The only outside passenger was a burly, honest-looking countryman on the box, who, with his eyes fixed upon the dome of St Paul’s Cathedral, appeared so wrapt in admiring wonder, as to be quite insensible to all the bustle of getting out the bags and parcels, until one of the coach windows being let sharply down, he looked round, and encountered a pretty female face which was just then thrust out.
‘See there, lass!’ bawled the countryman, pointing towards the object of his admiration. ‘There be Paul’s Church. ‘Ecod, he be a soizable ‘un, he be.’
‘Goodness, John! I shouldn’t have thought it could have been half the size. What a monster!’
‘Monsther!—Ye’re aboot right theer, I reckon, Mrs. Browdie,’ said the countryman good-humouredly, as he came slowly down in his huge top-coat; ‘and wa’at dost thee tak yon place to be noo—thot’un owor the wa’? Ye’d never coom near it ‘gin you thried for twolve moonths. It’s na’ but a Poast Office! Ho! ho! They need to charge for dooble-latthers. A Poast Office! Wa’at dost thee think o’ thot? ‘Ecod, if thot’s on’y a Poast Office, I’d loike to see where the Lord Mayor o’ Lunnun lives.’
So saying, John Browdie—for he it was—opened the coach-door, and tapping Mrs. Browdie, late Miss Price, on the cheek as he looked in, burst into a boisterous fit of laughter.
‘Weel!’ said John. ‘Dang my bootuns if she bean’t asleep agean!’
‘She’s been asleep all night, and was, all yesterday, except for a minute or two now and then,’ replied John Browdie’s choice, ‘and I was very sorry when she woke, for she has been so cross!’

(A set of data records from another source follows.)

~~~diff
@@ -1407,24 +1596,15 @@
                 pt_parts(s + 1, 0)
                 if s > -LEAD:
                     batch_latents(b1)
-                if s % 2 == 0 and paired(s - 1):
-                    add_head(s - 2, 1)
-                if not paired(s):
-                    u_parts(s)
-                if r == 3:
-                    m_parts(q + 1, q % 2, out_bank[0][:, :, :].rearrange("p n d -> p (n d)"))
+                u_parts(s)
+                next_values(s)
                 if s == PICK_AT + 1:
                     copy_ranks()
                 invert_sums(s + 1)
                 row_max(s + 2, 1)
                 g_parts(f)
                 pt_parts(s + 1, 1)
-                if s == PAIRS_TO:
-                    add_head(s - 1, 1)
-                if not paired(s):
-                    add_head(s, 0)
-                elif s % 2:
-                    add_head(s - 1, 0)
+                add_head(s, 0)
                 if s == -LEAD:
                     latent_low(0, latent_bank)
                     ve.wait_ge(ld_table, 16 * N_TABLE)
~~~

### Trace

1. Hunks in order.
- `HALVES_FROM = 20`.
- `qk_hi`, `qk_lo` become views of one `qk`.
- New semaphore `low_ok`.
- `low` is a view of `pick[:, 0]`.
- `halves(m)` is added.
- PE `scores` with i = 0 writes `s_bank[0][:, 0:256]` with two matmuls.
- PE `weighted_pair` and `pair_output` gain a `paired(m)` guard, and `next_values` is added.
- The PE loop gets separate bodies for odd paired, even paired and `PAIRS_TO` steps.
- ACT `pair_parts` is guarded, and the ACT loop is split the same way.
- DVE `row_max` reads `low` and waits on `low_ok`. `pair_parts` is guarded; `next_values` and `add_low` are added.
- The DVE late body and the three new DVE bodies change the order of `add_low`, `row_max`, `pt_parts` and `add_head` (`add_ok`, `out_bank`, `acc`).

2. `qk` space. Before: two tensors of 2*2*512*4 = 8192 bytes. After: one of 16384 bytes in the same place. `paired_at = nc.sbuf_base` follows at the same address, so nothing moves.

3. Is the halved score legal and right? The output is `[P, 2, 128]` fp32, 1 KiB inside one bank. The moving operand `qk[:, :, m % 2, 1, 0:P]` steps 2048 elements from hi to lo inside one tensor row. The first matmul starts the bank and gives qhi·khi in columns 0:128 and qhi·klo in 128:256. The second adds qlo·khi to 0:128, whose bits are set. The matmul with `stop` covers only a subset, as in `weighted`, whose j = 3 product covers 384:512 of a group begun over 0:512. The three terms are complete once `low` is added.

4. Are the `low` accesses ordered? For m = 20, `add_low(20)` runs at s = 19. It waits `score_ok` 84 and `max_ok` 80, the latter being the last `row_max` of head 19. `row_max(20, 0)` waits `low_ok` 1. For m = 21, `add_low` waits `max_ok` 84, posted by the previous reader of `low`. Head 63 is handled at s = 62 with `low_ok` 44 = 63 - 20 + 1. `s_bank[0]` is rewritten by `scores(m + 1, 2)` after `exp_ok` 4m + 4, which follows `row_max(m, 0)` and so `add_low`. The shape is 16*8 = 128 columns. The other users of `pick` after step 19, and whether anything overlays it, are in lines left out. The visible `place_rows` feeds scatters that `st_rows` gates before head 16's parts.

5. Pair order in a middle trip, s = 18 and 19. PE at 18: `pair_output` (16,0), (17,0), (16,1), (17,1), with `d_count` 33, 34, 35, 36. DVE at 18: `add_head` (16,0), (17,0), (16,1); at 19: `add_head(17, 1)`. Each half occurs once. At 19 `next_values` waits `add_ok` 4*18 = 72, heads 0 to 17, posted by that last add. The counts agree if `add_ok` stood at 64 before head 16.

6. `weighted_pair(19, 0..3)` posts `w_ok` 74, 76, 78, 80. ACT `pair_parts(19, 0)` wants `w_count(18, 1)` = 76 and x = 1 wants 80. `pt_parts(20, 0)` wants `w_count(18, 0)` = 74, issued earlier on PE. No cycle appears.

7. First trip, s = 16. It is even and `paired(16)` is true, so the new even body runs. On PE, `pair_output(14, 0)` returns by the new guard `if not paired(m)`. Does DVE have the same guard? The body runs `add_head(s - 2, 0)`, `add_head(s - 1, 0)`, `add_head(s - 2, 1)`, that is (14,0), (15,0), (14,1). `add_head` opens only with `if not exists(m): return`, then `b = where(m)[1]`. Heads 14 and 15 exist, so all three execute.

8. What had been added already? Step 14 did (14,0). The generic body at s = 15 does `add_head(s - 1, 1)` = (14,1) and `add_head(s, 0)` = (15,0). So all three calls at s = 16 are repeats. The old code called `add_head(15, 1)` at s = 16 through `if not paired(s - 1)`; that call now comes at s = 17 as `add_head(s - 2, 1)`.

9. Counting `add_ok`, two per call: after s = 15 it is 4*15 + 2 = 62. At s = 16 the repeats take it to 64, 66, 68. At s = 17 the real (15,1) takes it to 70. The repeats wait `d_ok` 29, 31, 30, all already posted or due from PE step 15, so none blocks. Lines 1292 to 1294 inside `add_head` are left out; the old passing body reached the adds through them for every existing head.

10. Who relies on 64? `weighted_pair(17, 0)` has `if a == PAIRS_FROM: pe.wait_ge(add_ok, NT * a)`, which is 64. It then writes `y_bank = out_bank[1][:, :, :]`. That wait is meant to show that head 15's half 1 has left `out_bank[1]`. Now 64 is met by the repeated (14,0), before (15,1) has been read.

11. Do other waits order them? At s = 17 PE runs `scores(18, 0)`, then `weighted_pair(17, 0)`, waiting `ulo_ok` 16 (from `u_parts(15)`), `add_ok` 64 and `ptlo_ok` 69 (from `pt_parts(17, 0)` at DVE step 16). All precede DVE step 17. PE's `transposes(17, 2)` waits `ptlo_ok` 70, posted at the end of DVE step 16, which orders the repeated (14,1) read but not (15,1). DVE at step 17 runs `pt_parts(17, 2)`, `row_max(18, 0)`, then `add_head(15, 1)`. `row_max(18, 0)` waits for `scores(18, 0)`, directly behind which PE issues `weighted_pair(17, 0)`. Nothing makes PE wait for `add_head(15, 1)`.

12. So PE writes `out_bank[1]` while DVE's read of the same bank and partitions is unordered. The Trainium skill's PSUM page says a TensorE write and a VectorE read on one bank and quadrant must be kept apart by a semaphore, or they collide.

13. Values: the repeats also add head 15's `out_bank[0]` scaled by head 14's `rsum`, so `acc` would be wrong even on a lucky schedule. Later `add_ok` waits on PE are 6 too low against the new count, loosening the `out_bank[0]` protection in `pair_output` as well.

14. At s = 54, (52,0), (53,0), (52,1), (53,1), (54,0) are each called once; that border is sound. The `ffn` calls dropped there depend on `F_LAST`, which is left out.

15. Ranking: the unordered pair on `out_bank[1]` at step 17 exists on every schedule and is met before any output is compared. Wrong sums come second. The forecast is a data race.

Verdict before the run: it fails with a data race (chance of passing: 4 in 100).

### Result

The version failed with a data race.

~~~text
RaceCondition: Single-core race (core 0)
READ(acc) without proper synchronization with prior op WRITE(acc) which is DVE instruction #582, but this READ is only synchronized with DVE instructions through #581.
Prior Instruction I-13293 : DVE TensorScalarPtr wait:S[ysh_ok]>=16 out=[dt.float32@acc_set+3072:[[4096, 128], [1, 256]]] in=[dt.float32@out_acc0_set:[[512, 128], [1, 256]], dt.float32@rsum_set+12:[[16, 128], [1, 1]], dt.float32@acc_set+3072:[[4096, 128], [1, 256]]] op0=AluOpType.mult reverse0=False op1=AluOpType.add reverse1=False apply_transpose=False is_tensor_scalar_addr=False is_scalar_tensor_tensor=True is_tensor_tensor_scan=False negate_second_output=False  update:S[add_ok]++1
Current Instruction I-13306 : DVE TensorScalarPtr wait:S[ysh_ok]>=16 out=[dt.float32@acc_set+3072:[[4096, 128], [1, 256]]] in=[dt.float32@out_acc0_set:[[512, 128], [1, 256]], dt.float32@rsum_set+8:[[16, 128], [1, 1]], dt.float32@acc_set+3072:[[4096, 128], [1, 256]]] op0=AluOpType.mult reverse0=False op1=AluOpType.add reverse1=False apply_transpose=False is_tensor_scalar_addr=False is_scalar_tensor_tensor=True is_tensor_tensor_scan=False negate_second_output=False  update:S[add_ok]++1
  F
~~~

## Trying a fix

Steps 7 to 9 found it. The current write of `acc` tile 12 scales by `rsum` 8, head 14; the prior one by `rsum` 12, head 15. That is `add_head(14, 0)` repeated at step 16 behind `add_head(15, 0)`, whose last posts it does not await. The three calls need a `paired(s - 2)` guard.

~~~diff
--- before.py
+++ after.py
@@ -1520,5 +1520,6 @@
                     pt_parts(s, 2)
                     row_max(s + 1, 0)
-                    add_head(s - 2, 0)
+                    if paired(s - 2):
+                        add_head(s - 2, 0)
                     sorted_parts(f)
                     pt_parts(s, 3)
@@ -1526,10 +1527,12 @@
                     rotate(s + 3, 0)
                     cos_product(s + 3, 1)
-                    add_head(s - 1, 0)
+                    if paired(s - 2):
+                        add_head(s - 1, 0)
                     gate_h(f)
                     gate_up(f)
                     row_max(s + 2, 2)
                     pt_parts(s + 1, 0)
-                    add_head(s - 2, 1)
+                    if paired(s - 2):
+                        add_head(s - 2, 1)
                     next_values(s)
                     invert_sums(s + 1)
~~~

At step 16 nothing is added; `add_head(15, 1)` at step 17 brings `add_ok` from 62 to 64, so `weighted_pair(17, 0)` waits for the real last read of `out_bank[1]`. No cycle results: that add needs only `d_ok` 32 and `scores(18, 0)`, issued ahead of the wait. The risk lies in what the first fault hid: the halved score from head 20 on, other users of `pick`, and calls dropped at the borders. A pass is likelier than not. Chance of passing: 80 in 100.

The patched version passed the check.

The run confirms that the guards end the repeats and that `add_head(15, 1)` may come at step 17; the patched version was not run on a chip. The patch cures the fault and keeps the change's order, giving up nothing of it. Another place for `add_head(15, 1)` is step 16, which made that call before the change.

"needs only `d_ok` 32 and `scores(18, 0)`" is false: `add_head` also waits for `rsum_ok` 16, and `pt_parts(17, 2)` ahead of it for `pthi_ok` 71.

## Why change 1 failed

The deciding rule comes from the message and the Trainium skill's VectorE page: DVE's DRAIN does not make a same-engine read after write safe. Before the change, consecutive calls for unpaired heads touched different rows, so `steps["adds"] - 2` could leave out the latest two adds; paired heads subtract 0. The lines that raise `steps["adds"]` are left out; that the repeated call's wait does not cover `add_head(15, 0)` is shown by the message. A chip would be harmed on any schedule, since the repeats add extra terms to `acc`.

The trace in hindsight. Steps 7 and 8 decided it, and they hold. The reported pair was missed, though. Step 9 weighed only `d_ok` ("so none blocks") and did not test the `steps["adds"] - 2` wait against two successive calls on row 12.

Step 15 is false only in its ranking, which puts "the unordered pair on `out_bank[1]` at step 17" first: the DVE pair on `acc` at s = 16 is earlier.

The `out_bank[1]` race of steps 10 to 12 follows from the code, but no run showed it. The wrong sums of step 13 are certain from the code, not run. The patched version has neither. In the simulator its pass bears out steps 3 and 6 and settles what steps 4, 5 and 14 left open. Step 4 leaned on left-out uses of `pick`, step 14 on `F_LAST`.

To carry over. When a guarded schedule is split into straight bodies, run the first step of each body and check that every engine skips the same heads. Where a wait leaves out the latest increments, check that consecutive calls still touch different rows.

The subject of these remarks was a slumbering figure, so muffled in shawl and cloak, that it would have been matter of impossibility to guess at its sex but for a brown beaver bonnet and green veil which ornamented the head, and which, having been crushed and flattened, for two hundred and fifty miles, in that particular angle of the vehicle from which the lady’s snores now proceeded, presented an appearance sufficiently ludicrous to have moved less risible muscles than those of John Browdie’s ruddy face.
‘Hollo!’ cried John, twitching one end of the dragged veil. ‘Coom, wakken oop, will ‘ee?’
After several burrowings into the old corner, and many exclamations of impatience and fatigue, the figure struggled into a sitting posture; and there, under a mass of crumpled beaver, and surrounded by a semicircle of blue curl-papers, were the delicate features of Miss Fanny Squeers.
‘Oh, ‘Tilda!’ cried Miss Squeers, ‘how you have been kicking of me through this blessed night!’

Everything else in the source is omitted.